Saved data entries

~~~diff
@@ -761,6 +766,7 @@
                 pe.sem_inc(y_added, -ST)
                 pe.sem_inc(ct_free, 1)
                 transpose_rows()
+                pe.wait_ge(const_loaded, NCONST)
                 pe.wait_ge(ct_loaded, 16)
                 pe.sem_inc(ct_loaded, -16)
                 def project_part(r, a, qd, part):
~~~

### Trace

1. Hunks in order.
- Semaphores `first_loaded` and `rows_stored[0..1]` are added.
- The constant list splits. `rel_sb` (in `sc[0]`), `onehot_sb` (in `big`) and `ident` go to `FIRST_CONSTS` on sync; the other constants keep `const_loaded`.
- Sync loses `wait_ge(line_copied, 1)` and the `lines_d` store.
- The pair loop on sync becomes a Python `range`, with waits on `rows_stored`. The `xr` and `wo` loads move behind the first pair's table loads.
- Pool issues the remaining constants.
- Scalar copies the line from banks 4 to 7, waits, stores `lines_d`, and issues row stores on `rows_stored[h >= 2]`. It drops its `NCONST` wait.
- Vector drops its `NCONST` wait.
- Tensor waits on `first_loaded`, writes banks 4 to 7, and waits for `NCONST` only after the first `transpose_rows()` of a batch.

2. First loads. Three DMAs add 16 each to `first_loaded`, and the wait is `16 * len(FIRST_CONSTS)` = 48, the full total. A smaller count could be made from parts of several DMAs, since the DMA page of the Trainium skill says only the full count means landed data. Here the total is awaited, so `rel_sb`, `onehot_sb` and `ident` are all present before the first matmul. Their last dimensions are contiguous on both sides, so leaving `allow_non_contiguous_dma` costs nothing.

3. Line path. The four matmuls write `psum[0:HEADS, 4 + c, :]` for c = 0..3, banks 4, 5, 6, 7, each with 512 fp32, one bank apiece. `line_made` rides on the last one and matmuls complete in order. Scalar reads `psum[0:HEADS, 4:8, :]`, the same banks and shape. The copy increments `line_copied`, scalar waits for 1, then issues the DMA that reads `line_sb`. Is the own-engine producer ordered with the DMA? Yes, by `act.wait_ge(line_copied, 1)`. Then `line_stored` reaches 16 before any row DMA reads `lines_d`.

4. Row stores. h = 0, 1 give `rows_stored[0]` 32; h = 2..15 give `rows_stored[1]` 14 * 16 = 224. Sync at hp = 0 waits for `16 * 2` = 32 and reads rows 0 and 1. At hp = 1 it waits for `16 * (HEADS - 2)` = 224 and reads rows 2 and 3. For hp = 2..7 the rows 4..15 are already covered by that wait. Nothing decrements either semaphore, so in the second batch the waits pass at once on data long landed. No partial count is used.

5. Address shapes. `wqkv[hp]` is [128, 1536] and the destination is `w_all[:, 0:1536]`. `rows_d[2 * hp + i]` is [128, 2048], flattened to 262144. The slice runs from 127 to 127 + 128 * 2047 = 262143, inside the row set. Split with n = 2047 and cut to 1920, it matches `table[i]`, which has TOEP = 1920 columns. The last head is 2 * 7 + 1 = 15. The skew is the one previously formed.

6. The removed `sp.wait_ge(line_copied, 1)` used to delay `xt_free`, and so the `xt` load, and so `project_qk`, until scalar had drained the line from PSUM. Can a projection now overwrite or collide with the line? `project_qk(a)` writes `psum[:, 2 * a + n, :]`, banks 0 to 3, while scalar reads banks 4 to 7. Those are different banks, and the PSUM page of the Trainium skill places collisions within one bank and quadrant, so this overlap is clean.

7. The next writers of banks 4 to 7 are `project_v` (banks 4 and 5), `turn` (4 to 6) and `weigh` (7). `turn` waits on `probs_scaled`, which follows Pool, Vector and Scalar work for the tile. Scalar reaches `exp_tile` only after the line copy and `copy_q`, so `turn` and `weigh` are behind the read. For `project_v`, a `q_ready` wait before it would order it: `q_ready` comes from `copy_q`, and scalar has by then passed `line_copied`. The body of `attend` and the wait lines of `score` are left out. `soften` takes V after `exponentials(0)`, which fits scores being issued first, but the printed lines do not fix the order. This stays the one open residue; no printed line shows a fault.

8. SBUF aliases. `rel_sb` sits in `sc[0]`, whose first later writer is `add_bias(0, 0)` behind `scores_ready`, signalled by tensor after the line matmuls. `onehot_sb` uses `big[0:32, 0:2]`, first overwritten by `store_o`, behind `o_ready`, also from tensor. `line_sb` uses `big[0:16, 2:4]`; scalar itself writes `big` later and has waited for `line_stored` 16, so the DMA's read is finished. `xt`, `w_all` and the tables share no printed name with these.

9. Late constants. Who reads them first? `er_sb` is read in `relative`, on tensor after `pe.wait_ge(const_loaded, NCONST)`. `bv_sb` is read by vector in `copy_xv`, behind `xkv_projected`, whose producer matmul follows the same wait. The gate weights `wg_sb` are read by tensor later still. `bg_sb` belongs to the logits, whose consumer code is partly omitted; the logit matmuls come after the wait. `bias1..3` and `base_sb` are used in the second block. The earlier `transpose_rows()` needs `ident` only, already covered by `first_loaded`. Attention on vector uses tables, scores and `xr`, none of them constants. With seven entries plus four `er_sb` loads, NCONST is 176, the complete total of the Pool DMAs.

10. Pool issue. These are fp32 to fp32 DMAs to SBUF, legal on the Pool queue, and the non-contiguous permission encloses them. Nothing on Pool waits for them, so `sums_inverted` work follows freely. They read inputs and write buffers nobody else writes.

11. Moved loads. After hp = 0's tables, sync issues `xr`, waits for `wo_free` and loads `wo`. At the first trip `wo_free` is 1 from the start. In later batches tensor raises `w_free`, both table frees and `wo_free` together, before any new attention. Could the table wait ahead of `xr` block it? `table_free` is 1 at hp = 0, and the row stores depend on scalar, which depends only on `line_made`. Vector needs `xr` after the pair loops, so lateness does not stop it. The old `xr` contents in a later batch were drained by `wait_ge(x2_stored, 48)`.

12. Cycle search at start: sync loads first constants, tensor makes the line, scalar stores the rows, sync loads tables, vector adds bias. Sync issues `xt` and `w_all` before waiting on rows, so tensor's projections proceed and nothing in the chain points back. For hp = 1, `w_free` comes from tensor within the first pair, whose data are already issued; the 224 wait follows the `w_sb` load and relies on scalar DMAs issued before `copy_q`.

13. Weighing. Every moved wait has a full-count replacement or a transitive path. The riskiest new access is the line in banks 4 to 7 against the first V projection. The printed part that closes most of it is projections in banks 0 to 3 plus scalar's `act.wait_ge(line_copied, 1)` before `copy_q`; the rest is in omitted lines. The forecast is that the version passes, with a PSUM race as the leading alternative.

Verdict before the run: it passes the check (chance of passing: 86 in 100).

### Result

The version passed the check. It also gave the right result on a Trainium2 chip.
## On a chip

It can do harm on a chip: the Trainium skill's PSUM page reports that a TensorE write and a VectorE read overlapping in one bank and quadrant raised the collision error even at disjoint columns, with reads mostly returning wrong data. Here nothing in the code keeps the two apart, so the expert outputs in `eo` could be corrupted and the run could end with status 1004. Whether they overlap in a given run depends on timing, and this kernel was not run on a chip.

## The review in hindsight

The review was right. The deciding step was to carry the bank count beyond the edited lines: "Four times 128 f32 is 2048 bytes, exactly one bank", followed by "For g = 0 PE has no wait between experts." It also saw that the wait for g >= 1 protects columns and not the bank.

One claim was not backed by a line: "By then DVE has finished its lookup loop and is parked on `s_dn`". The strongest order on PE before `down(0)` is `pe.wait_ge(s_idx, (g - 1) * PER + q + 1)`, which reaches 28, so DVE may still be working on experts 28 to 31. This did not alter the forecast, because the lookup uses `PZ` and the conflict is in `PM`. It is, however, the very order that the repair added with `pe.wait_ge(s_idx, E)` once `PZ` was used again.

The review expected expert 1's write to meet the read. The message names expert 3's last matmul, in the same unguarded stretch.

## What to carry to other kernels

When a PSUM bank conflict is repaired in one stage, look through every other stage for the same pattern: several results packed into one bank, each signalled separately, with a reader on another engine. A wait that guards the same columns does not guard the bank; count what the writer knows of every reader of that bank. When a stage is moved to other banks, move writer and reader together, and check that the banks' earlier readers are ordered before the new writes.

What you have to do: Give only the lines from the one holding "- Tensor waits" through the one holding "2. First loads.", each restated exactly as it appears above.

Task response:
- Tensor waits on `first_loaded`, writes banks 4 to 7, and waits for `NCONST` only after the first `transpose_rows()` of a batch.

2. First loads. Three DMAs add 16 each to `first_loaded`, and the wait is `16 * len(FIRST_CONSTS)` = 48, the full total. A smaller count could be made from parts of several DMAs, since the DMA page of the Trainium skill says only the full count means landed data. Here the total is awaited, so `rel_sb`, `onehot_sb` and `ident` are all present before the first matmul. Their last dimensions are contiguous on both sides, so leaving `allow_non_contiguous_dma` costs nothing.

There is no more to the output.